Ao ver Jó sofrendo, aparentemente, imaginamos que Satanás ganhou a “luta” e agora tem a posse da alma de Jó. Mas Deus se apresenta como todo poderoso quando limita a ação de Satanás. A presença, ação e movimento de Satanás estão limitados por uma corda firmemente segura pela mão poderosa e soberana de Deus. Perceba que Deus limita a ação de Satanás na vida de Jó ordenando: “...não estendas a tua mão contra ele...” (Jó 1:12). E ainda determina: “...poupa-lhe a vida...” (Jó:2:6). E Satanás obedece. Pois, assim como os outros anjos, ele se apresenta para dar satisfações a Deus de suas atividades na terra. Satanás tem que prestar o relatório de suas atividades na terra, e só se apresenta na história porque o Senhor Deus Todo-poderoso abre espaço para o diálogo.
Assim, a presença de Satanás na assembléia celestial demonstra sua infinita submissão e dependência como uma criatura coadjuvante nessa trama cósmica que tem o Senhor Deus Todo-Poderoso como o protagonista. Diante disso, não podemos nem subestimar nem exaltar a presença de Satanás no sofrimento dos justos. O que devemos fazer é colocar Satanás no seu devido lugar - que é debaixo da mão poderosa de Deus – na hora do sofrimento. Logo, se Satanás estiver afligindo os filhos de Deus com o sofrimento, não podemos duvidar de que o Senhor Deus Todo-Poderoso é infinitamente supremo ante ao minúsculo Satanás. “Porque eu estou bem certo de quem nem a morte, nem a vida, nem os anjos, nem os principados, nem as coisas do presente, nem a altura, nem a profundidade, nem qualquer outra criatura poderá separar-nos do amor de Deus, que está em Cristo Jesus, nosso Senhor.” (Rm 8:38, 39). Uma vez que, Cristo despojou “os principados e potestades, publicamente os expôs ao desprezo, triunfando deles na cruz”. (Cl 2:15).

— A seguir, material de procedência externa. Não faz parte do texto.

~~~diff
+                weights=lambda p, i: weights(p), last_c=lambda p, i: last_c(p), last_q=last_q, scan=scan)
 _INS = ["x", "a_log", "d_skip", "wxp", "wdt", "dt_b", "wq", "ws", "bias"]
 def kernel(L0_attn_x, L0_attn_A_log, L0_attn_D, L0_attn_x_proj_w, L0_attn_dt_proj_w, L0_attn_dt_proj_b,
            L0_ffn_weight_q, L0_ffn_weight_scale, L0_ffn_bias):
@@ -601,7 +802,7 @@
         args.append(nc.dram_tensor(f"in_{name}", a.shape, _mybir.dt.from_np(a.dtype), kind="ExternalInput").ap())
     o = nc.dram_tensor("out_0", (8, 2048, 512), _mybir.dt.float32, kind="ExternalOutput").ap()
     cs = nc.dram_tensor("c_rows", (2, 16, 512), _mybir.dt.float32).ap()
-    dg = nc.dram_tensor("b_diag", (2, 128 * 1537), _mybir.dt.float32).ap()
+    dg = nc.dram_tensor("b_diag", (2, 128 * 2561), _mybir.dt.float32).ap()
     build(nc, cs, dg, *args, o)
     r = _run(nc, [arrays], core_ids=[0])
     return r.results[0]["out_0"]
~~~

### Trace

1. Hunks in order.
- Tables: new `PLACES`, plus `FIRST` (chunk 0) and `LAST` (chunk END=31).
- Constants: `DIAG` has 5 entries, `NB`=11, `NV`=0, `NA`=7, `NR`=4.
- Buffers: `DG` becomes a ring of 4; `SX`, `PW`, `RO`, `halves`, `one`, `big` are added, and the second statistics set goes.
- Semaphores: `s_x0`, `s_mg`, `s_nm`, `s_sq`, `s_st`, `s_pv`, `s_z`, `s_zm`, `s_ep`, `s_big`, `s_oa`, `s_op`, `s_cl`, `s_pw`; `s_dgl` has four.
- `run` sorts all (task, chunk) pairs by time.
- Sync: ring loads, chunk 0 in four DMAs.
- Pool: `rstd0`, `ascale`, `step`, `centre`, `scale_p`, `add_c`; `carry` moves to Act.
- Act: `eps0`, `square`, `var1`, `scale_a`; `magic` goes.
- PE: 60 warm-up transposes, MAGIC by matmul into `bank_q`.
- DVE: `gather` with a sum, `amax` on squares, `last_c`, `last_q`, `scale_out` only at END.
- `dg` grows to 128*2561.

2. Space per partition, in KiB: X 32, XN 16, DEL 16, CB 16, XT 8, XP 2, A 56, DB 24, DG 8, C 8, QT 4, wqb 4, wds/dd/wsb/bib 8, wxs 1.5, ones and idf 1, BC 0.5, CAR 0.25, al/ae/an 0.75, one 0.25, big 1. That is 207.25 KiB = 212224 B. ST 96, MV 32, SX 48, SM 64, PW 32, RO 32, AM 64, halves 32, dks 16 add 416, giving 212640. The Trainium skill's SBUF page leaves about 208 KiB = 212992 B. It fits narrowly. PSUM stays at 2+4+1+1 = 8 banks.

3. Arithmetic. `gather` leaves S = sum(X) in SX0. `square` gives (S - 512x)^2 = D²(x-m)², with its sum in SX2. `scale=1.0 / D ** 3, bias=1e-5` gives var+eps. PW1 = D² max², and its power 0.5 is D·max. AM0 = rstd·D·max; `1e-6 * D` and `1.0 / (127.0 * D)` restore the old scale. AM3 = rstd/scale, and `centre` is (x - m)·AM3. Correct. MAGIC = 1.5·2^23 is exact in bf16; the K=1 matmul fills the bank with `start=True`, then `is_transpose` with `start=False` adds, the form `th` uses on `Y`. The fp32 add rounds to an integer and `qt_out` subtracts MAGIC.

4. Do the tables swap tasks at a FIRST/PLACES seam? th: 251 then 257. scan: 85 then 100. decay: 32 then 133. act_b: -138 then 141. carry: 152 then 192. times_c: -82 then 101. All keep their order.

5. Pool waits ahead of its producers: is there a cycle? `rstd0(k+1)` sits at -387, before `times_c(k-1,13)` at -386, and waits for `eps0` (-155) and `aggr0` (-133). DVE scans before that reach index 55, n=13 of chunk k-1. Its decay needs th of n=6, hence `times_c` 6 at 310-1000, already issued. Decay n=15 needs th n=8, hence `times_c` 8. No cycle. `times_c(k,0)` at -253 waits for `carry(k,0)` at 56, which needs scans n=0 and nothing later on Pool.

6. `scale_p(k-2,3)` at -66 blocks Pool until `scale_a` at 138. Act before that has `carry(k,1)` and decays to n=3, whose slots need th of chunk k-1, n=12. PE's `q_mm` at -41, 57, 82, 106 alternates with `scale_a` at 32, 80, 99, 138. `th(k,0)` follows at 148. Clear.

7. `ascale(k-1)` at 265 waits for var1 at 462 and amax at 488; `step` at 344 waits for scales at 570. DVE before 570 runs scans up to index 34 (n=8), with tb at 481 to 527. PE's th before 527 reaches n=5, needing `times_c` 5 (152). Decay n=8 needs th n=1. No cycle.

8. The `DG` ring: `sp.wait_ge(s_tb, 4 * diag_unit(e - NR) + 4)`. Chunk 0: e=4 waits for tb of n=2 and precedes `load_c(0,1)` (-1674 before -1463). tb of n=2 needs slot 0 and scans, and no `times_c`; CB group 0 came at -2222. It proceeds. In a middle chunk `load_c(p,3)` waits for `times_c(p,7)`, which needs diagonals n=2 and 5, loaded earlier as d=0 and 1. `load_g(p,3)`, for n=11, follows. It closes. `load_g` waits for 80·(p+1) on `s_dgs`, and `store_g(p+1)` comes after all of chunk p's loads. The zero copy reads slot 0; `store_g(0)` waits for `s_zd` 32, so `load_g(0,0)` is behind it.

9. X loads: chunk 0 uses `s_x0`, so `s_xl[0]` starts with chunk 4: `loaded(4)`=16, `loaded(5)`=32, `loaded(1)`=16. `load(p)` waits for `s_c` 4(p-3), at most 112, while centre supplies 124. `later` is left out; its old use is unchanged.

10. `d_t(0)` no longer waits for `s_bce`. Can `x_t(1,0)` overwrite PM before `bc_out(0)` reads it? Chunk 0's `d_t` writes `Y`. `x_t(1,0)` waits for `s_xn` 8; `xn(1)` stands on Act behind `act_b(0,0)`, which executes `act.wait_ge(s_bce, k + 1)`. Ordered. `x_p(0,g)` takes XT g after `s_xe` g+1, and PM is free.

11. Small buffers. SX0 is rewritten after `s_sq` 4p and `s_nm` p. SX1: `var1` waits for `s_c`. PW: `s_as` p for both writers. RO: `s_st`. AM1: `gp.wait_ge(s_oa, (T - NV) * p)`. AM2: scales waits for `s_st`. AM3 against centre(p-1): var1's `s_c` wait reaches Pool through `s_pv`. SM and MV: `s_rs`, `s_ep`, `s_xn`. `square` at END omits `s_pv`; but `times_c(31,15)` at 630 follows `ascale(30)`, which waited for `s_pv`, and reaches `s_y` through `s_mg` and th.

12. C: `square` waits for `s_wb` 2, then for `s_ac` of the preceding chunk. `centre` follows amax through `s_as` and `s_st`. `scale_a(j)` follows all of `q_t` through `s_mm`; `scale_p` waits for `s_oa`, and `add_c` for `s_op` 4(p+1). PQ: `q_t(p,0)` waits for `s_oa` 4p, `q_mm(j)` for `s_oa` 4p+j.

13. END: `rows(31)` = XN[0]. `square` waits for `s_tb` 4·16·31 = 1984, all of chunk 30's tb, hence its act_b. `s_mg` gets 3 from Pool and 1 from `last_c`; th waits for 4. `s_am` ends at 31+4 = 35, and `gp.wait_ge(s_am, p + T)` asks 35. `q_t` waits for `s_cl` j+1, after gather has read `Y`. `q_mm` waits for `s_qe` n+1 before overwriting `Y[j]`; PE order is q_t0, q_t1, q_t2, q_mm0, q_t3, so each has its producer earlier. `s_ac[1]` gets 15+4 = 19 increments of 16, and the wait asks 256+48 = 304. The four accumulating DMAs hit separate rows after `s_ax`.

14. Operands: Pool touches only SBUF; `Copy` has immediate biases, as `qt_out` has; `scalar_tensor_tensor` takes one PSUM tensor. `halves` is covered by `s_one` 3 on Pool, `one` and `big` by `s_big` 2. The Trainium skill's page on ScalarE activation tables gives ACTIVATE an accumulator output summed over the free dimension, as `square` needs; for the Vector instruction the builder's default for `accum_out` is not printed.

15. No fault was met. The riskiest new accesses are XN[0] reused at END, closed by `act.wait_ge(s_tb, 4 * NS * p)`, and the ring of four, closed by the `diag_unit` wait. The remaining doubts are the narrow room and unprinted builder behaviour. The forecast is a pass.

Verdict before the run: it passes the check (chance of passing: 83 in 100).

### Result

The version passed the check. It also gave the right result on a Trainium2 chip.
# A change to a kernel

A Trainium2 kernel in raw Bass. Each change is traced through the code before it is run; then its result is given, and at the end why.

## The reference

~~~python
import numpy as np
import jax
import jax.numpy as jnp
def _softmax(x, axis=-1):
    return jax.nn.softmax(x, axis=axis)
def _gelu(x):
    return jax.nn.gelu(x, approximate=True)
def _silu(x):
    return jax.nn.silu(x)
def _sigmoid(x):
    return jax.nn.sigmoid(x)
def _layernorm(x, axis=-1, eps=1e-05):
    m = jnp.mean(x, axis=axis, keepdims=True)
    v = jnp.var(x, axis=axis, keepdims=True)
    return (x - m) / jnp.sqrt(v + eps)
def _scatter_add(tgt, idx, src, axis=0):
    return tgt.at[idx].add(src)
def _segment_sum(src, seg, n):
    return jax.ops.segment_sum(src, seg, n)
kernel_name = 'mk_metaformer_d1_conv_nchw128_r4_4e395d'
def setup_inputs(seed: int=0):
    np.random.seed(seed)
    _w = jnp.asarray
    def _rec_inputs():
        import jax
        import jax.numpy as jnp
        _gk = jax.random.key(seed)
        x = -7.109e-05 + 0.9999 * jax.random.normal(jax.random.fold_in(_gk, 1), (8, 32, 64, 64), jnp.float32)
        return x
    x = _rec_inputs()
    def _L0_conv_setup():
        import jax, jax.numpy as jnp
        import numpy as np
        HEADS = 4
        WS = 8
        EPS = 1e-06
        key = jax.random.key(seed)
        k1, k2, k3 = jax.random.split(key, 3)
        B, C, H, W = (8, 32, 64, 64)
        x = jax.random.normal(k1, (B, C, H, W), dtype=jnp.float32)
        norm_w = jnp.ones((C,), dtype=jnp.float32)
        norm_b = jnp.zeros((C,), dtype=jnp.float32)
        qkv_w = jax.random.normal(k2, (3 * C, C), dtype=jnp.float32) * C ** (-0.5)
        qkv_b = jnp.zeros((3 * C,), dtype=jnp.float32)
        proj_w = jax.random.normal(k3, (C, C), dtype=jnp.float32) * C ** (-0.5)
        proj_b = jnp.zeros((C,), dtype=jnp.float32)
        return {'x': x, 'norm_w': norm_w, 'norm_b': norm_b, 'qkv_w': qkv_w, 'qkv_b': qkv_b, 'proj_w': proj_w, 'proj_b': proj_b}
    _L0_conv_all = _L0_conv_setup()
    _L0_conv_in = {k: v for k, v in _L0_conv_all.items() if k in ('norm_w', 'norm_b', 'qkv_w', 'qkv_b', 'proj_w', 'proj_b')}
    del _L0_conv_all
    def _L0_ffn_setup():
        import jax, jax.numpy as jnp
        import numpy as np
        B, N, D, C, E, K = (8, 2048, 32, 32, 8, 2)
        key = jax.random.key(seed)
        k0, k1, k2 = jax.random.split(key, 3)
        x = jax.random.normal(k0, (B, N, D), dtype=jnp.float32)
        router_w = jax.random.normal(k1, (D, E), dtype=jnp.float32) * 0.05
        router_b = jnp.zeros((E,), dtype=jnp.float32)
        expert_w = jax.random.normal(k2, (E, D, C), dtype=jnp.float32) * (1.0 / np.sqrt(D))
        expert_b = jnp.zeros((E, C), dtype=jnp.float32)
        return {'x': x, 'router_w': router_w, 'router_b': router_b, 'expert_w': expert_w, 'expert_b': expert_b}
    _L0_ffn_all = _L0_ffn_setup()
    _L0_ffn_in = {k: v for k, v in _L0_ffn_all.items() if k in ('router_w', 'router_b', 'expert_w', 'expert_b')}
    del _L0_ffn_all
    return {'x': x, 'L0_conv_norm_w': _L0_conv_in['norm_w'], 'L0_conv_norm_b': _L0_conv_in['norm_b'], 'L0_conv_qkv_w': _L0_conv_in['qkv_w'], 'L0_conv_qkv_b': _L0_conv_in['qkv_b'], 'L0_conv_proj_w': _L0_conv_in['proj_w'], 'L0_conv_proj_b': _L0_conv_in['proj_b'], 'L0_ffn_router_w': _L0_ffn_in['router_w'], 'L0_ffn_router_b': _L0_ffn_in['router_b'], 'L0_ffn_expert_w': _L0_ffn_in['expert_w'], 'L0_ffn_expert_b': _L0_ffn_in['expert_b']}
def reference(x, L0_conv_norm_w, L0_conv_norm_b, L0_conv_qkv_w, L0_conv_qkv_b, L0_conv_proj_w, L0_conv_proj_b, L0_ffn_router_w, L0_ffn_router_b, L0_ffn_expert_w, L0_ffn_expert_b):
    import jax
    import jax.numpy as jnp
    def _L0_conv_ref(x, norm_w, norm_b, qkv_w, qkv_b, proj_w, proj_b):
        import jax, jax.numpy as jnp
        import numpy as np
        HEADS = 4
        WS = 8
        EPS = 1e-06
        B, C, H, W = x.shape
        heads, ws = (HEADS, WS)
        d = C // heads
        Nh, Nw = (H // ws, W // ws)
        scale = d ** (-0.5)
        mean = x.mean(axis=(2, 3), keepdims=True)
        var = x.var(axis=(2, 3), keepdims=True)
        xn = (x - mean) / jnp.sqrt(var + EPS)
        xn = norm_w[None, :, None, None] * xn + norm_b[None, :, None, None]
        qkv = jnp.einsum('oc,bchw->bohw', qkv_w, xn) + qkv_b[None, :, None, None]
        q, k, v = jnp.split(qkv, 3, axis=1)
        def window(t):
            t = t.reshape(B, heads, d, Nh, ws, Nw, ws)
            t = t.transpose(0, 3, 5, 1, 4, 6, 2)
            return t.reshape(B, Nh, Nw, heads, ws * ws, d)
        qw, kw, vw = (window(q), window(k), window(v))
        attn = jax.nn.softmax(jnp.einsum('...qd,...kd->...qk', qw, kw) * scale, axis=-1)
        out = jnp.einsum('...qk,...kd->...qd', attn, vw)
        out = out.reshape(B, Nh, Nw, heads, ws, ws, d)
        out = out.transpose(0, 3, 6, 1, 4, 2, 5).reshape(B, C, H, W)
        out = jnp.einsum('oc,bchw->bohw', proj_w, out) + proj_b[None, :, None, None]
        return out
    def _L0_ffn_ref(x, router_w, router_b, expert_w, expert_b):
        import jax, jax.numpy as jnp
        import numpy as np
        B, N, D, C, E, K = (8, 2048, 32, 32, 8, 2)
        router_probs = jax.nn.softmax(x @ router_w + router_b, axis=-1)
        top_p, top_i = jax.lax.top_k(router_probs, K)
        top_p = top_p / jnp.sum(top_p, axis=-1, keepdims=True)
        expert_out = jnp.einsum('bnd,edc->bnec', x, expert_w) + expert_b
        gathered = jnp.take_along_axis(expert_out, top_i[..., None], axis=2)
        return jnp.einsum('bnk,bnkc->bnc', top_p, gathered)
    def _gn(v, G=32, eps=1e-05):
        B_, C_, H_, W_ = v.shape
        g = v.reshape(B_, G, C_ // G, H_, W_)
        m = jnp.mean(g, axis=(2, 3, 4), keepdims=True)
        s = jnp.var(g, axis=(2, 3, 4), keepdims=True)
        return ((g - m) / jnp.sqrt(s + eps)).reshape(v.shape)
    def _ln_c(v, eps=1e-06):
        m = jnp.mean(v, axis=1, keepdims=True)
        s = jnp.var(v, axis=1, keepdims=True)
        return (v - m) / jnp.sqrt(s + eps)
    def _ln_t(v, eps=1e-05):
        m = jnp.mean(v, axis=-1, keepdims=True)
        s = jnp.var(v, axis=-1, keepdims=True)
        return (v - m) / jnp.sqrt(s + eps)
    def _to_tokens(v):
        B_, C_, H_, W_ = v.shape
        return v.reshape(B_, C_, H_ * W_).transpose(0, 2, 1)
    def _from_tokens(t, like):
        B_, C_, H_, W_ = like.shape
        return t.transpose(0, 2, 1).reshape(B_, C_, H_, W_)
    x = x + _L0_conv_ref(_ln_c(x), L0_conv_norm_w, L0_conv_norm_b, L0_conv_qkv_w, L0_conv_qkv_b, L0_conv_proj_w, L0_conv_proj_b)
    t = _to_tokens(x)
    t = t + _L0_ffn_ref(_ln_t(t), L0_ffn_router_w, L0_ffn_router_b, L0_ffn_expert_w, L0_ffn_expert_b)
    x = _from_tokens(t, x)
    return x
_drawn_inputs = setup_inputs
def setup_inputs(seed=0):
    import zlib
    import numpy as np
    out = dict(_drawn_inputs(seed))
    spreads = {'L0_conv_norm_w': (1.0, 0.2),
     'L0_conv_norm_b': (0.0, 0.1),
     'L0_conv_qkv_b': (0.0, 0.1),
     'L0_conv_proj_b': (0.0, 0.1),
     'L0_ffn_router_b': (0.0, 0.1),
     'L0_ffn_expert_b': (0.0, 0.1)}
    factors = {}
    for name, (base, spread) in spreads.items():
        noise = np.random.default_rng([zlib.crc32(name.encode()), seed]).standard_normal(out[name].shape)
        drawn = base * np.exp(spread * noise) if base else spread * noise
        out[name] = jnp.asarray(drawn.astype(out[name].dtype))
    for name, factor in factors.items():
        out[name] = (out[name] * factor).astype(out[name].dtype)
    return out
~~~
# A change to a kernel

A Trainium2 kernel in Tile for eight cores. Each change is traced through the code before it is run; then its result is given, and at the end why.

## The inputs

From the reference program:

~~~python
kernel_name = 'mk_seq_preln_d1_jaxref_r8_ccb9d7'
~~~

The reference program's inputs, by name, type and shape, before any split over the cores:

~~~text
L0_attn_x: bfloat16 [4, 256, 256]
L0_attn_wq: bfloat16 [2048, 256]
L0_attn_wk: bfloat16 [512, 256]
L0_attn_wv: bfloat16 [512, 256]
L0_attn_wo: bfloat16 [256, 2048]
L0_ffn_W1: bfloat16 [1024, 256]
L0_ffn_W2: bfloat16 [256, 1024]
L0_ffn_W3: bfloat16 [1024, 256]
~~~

3. DEUS É O SOBERANO DA HISTÓRIA
O Deus que Jó nos apresenta é Deus soberano. Jó reconhece que: “... nenhum dos teus planos pode ser impedido/frustrado”. (Jó 42:2). Isso implica dizer que Deus tem plano, agenda, métodos, modo operante de agir, estratégias, propósitos, meios, tempo, vontade que só cabem na sua mente. Isso significa que Deus realiza tudo o que ele quiser, com seus próprios meios e fins determinados e executados pela sua soberana vontade. Isso implica que muitas de nossas perguntas não terão respostas. Por exemplo: Por que Deus usa Satanás para afligir Jó? Por que Deus aceita a provocação da suspeita cínica de Satanás acerca das motivações e intenções de Jó ser obediente e justo? Deus não precisa provar nada. E por que fazer um teste num homem que é íntegro, inteiro, completo, maduro o suficiente? E por que permitir um sofrimento tão extremo na vida de um homem bom? A soberania de Deus responde com uma simples palavra: Mistério.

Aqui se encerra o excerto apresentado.